The basic rule-of-thumb is that in FP programming functions do the same job as objects do in OO-programming. You can call their methods (well, the "call" method anyway) and they respond acording to some encapsulated, internal rules. In particular, every decent FP language out there lets you have "instance variables" in your function with closures / lexical scoping.
var make_OO_style_counter = function(){
return {
counter: 0
increment: function(){
this.counter += 1
return this.counter;
}
}
};
var make_FP_style_counter = function(){
var counter = 0;
return fucntion(){
counter += 1
return counter;
}
};
Now the next question is what do you mean by an interface? One approach is using nominal interfaces (it conforms to the interface if it says it does so) - this one usually depends a lot on what language you are using so lets leave it for latter. The other way to define an interface is the structural way, seeing what parameters thing receive and return. This is the sort of interface you tend to see in dynamic, duck-typed languages and it fits very well with all of FP: an interface is just the types of the input parameters to our functions and the types they return so All functions matching the correct types fit the interface!
Therefore, the most straightforward way of representing an object matching an interface is to simply have a group of functions. You usually get around the uglyness of passing the functions separately by packing them in some sort of record:
var my_blarfable = {
get_name: function(){ ... },
set_name: function(){ ... },
get_id: function(){ ... }
}
do_something(my_blarfable)
Using naked functions or records of functions will go a long way in solving most of your common problems in a "fat-free" manner without tons of boilerplate. If you need something more advanced than that, sometimes languages give you extra features. One example people mentioned is Haskell type classes. Type classes essentially associate a type with one of those records of functions and lets you write things so the dictionaries are implicit and get automatically passed to inner functions as appropriate.
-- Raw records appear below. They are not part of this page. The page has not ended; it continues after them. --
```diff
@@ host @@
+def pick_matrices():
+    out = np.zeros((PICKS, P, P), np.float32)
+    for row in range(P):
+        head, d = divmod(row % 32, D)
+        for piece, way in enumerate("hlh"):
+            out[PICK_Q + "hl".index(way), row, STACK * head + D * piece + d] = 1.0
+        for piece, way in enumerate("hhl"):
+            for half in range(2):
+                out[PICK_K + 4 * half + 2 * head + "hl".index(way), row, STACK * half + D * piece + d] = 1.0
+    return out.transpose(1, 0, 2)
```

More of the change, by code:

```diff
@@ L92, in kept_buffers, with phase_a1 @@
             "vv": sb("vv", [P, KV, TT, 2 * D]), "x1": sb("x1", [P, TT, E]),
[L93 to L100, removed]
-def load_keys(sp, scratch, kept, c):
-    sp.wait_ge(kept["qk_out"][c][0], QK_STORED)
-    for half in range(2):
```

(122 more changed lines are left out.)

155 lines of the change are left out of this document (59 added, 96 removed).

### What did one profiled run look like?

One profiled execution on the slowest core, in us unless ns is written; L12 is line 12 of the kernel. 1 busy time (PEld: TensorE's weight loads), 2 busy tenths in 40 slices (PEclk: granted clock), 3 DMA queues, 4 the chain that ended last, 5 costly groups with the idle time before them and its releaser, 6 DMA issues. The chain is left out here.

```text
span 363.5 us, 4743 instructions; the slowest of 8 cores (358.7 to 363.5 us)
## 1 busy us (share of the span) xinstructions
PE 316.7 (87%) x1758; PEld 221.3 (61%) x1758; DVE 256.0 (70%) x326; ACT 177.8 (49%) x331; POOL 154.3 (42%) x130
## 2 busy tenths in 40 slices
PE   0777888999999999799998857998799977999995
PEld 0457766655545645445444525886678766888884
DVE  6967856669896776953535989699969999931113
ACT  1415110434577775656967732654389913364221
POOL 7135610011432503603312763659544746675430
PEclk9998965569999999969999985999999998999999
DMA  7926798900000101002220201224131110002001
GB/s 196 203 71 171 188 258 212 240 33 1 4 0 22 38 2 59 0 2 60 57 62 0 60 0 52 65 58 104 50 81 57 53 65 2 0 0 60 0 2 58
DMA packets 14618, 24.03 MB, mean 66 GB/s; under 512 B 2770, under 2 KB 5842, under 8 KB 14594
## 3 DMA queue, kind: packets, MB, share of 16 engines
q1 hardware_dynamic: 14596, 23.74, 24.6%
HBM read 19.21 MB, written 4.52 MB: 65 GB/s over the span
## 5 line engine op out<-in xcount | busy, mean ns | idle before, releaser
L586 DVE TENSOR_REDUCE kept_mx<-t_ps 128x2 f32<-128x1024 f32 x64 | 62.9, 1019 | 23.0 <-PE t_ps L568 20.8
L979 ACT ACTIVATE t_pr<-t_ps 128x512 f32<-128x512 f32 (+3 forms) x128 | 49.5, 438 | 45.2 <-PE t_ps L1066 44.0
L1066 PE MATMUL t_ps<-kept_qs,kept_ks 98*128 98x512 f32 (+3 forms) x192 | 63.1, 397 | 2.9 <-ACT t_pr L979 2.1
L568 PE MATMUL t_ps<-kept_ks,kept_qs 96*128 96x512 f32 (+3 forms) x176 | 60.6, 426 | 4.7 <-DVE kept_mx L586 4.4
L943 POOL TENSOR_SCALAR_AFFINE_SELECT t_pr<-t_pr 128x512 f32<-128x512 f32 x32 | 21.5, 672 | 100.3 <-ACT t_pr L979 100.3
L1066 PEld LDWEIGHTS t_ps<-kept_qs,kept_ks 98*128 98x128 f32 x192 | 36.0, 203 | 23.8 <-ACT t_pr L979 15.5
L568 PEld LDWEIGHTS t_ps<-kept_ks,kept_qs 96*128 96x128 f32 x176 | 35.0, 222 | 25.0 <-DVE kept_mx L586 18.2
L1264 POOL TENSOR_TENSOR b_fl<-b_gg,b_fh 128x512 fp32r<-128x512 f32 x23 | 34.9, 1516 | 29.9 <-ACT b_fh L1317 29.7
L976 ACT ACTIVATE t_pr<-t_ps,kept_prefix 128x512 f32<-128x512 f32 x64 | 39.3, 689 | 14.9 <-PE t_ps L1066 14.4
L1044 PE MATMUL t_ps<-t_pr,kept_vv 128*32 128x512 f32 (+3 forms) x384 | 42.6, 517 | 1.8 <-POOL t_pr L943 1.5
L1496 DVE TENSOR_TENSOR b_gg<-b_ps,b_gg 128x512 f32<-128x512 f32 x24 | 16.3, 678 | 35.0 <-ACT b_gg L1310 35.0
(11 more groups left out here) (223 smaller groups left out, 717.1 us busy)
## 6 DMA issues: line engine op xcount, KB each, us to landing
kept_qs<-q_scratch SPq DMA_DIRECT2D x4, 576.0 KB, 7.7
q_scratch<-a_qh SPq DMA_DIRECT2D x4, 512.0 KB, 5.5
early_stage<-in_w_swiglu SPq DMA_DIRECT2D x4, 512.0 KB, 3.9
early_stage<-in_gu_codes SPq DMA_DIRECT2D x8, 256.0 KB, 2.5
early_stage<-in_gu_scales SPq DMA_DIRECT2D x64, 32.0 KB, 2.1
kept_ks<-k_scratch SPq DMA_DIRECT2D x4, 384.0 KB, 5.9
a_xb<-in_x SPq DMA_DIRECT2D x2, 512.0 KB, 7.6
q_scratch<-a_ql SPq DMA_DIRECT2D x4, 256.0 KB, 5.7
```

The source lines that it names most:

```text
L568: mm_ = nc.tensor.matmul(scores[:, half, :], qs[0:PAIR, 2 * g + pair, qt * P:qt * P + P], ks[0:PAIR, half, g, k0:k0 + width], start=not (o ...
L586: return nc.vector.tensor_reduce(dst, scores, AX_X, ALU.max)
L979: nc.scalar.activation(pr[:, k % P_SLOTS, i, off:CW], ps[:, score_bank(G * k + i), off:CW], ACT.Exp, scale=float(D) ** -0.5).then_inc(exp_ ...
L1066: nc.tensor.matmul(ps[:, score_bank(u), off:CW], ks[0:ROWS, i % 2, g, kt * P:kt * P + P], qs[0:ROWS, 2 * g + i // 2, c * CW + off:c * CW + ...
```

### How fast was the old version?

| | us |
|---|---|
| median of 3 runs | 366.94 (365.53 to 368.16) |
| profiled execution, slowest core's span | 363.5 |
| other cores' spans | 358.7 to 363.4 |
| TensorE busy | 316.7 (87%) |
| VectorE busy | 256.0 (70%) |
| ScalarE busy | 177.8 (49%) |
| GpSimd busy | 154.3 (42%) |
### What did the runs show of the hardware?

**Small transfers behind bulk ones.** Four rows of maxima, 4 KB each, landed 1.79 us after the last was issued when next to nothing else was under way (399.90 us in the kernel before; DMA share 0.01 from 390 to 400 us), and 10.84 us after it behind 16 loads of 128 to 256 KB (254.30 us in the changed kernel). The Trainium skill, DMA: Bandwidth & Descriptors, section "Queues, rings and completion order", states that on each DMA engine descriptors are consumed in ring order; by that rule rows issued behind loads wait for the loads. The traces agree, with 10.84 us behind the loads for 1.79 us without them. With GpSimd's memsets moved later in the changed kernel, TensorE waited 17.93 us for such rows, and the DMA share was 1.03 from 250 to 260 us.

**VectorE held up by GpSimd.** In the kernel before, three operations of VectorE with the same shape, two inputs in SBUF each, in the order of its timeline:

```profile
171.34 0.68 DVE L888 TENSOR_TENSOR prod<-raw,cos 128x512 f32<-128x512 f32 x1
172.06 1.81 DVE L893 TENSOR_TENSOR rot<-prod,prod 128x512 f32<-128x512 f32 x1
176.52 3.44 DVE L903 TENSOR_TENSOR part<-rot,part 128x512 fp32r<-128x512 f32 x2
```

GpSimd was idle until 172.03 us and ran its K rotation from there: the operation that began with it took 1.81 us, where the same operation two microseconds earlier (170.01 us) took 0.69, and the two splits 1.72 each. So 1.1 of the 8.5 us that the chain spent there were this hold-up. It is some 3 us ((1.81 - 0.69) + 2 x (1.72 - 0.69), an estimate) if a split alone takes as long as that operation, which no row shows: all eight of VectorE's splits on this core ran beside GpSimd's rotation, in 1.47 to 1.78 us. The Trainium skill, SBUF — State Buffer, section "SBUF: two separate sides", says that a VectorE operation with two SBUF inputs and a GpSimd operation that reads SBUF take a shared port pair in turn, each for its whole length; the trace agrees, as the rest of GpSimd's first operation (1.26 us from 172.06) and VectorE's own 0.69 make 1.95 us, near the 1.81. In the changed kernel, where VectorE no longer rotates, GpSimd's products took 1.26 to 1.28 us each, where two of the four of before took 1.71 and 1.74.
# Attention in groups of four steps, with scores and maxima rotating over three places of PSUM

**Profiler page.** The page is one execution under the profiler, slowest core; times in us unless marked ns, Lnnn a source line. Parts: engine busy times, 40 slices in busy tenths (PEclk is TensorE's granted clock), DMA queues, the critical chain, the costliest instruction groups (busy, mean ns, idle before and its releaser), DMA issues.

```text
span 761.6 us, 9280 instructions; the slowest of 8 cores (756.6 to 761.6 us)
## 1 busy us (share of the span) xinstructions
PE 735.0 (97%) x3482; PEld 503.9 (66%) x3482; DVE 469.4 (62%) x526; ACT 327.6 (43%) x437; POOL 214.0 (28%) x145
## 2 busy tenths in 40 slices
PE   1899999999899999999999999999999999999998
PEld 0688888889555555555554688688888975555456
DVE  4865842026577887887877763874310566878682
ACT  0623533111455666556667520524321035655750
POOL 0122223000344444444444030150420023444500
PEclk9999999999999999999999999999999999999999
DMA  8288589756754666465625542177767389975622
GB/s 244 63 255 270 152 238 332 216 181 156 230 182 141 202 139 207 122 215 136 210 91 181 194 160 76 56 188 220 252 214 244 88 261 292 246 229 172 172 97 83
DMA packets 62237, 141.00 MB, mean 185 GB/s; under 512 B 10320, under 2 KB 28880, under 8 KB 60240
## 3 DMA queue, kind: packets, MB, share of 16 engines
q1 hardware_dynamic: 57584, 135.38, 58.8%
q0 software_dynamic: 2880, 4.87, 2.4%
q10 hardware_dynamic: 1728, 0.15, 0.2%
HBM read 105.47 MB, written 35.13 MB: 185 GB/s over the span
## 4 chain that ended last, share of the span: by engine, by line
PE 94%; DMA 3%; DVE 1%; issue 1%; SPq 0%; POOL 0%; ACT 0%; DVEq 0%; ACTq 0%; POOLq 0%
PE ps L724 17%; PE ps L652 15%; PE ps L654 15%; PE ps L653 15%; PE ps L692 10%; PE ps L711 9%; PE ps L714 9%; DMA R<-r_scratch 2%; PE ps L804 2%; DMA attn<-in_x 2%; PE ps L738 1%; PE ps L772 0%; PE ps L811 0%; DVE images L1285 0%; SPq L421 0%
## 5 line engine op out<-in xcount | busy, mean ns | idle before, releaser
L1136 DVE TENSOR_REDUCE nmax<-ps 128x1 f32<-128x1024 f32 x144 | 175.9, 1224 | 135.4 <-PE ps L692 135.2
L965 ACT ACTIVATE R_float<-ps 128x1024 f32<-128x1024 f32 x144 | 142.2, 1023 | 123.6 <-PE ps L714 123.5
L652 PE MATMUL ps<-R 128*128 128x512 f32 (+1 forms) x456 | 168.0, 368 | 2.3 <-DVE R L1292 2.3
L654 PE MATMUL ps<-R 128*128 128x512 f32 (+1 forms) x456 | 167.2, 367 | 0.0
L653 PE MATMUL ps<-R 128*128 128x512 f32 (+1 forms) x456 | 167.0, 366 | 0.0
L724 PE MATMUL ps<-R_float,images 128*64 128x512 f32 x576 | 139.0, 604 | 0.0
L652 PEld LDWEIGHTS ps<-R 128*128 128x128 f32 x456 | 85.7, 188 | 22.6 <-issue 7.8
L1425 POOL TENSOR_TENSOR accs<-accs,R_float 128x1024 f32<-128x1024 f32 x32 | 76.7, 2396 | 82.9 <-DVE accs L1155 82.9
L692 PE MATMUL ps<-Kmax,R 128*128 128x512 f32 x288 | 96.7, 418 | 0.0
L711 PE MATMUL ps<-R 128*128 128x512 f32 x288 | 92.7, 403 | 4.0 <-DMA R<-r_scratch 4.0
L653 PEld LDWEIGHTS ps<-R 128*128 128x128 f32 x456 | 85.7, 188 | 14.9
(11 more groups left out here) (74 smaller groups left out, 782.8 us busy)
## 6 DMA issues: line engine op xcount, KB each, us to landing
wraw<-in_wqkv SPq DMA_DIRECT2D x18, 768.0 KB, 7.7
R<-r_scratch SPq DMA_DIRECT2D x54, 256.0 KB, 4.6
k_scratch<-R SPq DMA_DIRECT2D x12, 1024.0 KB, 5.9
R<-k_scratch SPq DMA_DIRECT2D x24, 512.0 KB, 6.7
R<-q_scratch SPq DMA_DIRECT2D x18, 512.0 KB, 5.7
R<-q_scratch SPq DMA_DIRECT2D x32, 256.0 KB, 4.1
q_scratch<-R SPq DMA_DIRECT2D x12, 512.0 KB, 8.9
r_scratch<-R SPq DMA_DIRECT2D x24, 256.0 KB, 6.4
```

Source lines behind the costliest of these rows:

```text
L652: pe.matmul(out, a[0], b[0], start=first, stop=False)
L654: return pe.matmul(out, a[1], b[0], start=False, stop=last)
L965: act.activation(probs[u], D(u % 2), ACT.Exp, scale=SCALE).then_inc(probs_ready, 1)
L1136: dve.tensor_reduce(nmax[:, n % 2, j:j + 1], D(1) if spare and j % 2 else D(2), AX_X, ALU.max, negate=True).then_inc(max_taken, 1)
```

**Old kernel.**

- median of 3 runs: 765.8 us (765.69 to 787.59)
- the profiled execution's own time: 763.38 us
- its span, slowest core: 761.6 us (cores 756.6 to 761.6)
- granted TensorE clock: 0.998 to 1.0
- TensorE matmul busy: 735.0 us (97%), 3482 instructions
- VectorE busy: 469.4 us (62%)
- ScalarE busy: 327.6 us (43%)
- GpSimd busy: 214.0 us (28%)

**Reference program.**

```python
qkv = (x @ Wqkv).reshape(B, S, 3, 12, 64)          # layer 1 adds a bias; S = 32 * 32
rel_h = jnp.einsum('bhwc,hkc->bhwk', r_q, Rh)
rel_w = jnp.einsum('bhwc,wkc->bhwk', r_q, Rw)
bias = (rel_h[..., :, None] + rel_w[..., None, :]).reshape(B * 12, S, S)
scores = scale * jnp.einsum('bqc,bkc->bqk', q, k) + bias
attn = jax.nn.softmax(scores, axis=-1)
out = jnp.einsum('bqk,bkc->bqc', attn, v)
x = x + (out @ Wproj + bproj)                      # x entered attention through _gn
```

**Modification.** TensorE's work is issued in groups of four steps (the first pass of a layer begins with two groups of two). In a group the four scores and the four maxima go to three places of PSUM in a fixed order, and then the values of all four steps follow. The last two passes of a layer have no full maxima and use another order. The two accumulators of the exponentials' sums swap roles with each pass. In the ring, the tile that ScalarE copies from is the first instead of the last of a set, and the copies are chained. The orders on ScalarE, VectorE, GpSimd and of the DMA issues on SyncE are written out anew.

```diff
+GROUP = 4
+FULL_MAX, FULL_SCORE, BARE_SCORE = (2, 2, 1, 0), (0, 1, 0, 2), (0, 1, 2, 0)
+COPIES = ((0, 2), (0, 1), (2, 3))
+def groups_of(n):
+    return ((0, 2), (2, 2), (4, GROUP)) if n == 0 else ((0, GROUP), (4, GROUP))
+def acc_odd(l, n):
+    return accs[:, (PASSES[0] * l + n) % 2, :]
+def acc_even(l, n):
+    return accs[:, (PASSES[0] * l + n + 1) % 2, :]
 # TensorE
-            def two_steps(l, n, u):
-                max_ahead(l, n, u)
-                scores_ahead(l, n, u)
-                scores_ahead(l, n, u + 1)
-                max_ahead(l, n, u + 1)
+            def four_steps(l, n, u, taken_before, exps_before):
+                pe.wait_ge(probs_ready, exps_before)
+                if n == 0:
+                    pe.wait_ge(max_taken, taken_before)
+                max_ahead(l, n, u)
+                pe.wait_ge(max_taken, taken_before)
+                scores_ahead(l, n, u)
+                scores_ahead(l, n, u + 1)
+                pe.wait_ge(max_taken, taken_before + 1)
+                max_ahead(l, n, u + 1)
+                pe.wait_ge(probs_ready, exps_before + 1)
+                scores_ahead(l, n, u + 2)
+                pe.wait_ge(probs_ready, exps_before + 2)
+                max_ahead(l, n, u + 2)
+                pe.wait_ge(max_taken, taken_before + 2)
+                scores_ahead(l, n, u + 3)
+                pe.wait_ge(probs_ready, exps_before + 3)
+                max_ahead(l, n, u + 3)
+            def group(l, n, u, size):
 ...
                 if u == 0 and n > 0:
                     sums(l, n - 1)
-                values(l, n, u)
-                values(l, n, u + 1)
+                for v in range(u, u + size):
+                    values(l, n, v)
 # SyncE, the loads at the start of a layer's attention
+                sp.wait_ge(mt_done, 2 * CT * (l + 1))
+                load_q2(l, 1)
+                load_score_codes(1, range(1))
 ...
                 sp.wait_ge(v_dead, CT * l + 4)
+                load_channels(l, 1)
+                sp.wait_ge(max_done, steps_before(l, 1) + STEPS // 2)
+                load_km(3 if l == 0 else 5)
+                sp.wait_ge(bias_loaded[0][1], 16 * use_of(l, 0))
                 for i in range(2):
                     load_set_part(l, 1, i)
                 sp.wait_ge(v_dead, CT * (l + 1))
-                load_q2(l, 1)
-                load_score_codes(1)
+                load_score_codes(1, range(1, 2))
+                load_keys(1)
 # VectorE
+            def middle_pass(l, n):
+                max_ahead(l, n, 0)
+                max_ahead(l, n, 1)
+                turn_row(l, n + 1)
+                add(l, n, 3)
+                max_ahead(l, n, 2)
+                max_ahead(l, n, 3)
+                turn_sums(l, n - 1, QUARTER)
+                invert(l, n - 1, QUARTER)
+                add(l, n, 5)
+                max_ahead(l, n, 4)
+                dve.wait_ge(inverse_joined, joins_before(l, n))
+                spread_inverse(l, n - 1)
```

-- Explicit dictionary version
-- no setters because haskell doesn't like mutable state.
data BlargDict = BlargDict {
blarg_name :: String,
blarg_id :: Integer
}
do_something :: BlargDict -> IO()
do_something blarg_dict = do
print (blarg_name blarg_dict)
print (blarg_id blarg_dict)
-- Typeclass version
class Blargable a where
blag_name :: a -> String
blag_id :: a -> String
do_something :: Blargable a => a -> IO
do_something blarg = do
print (blarg_name blarg)
print (blarg_id blarg)
One important thing to note about typeclasses however is that the dictionaries are associated with the types, and not with the values (like what happens in the dictionary and OO versions). This means you that the type system doesn't let you mix "types" [1]. If you want a list of "blargables" or a binary function taking to blargables then typeclasses will constrain everything to be the same type while the dictionary approach will let you have blargables of different origins (which version is better depends a lot in what you are doing)
[1] There are advanced ways to do "existential types" but its usually not worth the trouble.